Analytical Chemistry, Van't Hoff Institute for Molecular Sciences, University of Amsterdam , P.O. Box 94720, 1090 GE Amsterdam, The Netherlands.
Department of Analytics and Statistics, DSM Resolve , 6167 RD Geleen, The Netherlands.
Anal Chem. 2017 Jan 17;89(2):1212-1221. doi: 10.1021/acs.analchem.6b03678. Epub 2016 Dec 29.
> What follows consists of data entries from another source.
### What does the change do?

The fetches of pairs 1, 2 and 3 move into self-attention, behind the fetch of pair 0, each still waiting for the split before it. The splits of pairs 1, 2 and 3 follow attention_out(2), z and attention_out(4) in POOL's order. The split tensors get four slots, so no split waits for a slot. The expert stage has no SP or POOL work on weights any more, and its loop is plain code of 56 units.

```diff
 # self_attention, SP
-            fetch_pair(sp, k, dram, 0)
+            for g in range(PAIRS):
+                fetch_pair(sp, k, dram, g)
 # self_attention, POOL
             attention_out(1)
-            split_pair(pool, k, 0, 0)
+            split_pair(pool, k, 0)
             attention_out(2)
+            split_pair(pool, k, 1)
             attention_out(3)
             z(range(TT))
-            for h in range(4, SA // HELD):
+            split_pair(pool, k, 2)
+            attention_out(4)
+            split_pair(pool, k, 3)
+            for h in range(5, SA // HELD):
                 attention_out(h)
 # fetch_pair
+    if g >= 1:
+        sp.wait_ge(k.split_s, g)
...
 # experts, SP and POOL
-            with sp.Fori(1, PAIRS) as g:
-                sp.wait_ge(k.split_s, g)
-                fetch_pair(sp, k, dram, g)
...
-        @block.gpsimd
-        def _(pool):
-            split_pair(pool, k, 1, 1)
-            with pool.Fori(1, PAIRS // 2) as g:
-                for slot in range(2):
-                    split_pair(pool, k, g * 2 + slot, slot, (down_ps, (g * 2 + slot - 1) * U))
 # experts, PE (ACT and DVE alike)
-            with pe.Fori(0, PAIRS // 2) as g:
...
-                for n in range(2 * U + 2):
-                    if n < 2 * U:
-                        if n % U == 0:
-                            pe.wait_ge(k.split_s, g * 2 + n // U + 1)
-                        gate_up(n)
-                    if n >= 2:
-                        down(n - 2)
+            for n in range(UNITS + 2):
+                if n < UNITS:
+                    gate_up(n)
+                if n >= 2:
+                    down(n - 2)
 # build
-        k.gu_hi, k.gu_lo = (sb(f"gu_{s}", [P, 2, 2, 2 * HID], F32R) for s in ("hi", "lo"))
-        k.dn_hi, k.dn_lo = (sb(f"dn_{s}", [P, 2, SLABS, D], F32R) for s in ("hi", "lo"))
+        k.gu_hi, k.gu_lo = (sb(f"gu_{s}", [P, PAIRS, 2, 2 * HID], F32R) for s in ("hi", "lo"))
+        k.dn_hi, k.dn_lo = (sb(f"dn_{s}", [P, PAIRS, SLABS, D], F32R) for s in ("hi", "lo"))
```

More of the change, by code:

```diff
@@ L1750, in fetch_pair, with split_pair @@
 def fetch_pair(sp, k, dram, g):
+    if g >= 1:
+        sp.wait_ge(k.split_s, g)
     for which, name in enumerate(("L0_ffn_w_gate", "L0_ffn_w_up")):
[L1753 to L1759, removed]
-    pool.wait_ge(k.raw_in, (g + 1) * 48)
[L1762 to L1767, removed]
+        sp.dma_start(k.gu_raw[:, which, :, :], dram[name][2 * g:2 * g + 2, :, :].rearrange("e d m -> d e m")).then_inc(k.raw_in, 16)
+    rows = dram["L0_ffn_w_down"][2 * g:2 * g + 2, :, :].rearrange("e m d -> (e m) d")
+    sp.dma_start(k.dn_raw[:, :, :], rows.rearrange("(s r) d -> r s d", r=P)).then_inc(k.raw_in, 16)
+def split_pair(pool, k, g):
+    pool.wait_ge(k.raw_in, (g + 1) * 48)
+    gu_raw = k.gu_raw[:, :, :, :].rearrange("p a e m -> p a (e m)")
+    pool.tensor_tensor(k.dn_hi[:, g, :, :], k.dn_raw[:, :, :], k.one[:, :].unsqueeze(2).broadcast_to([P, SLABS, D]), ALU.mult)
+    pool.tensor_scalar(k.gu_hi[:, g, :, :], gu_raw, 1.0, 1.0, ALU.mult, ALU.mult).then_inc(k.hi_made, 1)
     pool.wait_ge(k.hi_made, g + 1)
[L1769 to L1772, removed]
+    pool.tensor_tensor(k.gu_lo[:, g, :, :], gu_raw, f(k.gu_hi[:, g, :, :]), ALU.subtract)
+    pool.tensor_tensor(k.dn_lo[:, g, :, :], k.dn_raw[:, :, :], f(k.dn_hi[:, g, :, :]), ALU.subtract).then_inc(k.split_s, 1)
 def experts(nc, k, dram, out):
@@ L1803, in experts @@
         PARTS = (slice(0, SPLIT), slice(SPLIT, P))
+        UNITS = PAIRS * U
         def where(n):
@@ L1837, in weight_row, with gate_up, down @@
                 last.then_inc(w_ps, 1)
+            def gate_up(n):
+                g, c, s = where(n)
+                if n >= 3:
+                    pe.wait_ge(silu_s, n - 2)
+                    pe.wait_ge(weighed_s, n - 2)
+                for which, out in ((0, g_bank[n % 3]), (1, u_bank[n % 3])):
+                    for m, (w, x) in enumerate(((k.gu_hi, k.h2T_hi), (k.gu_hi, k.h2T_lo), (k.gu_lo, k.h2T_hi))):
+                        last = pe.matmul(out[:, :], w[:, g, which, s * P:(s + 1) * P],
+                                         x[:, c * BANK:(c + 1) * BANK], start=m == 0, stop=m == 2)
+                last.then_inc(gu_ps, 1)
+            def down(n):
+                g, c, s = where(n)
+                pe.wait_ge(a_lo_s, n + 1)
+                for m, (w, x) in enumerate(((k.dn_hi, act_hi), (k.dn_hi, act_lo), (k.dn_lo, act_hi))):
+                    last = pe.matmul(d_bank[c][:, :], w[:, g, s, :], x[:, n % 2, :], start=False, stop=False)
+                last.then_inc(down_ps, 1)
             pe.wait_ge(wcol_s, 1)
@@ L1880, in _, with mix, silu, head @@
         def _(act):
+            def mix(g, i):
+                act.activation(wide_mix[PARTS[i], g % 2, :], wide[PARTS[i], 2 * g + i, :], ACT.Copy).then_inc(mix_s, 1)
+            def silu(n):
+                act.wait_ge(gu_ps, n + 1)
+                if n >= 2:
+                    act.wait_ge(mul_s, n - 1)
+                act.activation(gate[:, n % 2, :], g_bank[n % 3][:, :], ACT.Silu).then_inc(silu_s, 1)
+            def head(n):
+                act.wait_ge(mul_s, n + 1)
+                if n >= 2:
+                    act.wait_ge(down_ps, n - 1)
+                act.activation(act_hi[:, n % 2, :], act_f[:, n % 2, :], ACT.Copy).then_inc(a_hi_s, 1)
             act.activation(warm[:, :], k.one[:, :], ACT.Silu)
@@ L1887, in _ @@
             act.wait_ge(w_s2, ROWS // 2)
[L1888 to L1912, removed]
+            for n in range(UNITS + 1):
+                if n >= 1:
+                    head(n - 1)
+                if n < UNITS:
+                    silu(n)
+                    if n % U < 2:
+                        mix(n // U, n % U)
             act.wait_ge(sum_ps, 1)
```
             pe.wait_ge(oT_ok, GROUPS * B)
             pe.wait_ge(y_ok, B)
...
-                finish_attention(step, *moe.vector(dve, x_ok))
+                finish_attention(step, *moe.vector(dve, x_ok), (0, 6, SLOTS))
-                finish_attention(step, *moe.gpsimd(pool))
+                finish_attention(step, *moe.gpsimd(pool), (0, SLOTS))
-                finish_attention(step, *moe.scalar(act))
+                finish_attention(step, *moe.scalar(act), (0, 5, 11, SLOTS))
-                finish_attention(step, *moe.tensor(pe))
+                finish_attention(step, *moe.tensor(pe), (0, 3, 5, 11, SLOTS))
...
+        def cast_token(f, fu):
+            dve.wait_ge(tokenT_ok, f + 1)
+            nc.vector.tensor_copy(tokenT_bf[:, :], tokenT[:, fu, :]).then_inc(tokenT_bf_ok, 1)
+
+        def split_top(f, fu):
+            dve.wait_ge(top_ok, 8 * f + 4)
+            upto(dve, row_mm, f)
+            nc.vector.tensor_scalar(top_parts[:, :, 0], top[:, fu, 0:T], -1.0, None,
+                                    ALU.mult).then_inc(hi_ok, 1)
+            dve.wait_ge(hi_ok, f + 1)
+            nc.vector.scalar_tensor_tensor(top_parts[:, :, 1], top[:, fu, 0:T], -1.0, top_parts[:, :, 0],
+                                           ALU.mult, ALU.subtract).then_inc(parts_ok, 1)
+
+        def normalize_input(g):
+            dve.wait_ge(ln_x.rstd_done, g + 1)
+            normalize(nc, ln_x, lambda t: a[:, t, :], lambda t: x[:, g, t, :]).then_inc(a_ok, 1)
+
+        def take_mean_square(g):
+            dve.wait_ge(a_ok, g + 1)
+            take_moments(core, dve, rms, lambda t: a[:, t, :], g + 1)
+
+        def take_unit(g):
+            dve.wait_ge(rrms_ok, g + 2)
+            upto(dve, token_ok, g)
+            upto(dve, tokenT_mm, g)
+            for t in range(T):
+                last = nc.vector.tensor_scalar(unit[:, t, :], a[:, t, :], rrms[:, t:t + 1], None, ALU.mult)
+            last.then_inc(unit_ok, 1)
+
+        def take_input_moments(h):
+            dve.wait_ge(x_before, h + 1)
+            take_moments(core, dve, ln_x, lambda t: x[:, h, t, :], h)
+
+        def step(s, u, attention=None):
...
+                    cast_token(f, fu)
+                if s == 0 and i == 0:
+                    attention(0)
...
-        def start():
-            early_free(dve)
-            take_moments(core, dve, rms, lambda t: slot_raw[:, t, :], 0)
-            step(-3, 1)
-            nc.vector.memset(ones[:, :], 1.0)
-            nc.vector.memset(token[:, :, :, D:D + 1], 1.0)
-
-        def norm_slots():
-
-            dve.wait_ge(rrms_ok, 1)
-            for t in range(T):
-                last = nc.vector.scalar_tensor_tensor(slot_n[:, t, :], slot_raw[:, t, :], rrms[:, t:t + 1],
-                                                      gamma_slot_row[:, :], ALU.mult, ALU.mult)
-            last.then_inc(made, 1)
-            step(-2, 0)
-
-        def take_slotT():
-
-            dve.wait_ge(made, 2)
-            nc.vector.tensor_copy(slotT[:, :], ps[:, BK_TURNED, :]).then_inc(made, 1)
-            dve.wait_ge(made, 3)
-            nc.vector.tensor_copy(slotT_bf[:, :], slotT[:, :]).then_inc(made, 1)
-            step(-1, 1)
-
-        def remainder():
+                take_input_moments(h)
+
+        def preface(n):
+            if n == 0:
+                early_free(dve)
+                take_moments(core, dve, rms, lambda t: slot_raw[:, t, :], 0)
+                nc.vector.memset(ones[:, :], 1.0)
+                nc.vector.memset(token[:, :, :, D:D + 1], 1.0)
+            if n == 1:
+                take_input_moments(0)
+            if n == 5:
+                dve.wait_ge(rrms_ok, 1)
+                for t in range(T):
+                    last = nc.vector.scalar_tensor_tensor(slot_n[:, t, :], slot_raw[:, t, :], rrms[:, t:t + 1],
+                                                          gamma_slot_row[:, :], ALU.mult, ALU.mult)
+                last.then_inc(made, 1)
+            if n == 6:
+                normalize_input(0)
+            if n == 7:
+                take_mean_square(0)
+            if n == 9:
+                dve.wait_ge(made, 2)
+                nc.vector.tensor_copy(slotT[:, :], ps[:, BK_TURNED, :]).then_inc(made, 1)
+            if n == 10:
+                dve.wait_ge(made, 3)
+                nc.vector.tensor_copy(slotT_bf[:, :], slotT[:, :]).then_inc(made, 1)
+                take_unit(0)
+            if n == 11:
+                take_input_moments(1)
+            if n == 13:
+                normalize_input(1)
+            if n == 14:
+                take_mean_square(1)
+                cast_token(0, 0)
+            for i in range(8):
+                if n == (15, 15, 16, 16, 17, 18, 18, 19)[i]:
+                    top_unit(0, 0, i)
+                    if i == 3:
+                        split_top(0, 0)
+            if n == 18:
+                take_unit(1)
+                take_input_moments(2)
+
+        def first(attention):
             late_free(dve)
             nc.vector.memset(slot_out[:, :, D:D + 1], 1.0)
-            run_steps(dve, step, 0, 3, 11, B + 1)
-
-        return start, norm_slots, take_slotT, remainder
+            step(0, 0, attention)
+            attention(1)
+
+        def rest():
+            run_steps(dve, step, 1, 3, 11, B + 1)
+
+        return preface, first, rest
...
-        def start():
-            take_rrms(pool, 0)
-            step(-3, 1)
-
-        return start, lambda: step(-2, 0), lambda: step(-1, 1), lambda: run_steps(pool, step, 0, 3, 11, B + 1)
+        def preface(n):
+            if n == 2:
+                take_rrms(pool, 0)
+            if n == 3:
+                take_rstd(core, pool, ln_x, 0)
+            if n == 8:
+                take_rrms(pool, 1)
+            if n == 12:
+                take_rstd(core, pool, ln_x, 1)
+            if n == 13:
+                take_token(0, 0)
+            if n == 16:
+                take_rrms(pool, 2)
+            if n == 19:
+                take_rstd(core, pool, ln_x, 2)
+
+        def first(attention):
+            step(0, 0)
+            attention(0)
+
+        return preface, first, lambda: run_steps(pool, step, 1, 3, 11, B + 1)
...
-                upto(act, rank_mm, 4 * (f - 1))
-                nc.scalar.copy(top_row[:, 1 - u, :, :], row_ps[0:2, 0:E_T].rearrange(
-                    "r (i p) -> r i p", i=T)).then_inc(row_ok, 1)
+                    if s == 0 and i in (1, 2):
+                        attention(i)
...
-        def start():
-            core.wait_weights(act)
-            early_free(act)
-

In this work, a novel probabilistic untargeted feature detection algorithm for liquid chromatography coupled to high-resolution mass spectrometry (LC-HRMS) using artificial neural network (ANN) is presented. The feature detection process is approached as a pattern recognition problem, and thus, ANN was utilized as an efficient feature recognition tool. Unlike most existing feature detection algorithms, with this approach, any suspected chromatographic profile (i.e., shape of a peak) can easily be incorporated by training the network, avoiding the need to perform computationally expensive regression methods with specific mathematical models. In addition, with this method, we have shown that the high-resolution raw data can be fully utilized without applying any arbitrary thresholds or data reduction, therefore improving the sensitivity of the method for compound identification purposes. Furthermore, opposed to existing deterministic (binary) approaches, this method rather estimates the probability of a feature being present/absent at a given point of interest, thus giving chance for all data points to be propagated down the data analysis pipeline, weighed with their probability. The algorithm was tested with data sets generated from spiked samples in forensic and food safety context and has shown promising results by detecting features for all compounds in a computationally reasonable time.
本工作提出了一种用于液相色谱-高分辨质谱联用(LC-HRMS)的新型概率无靶特征检测算法,该算法使用人工神经网络(ANN)。特征检测过程被视为模式识别问题,因此,ANN 被用作有效的特征识别工具。与大多数现有的特征检测算法不同,通过这种方法,可以通过训练网络轻松地纳入任何可疑的色谱轮廓(即峰的形状),而无需使用特定的数学模型进行计算成本高的回归方法。此外,通过这种方法,我们已经表明可以充分利用高分辨原始数据,而无需应用任何任意阈值或数据缩减,因此提高了该方法用于化合物识别的灵敏度。此外,与现有的确定性(二进制)方法相反,该方法估计给定感兴趣点存在/不存在特征的概率,从而使所有数据点都有机会在数据分析管道中传播,并根据其概率进行加权。该算法已通过在法医和食品安全背景下的加标样品数据集进行了测试,并通过在计算上合理的时间内检测所有化合物的特征,显示出了有前途的结果。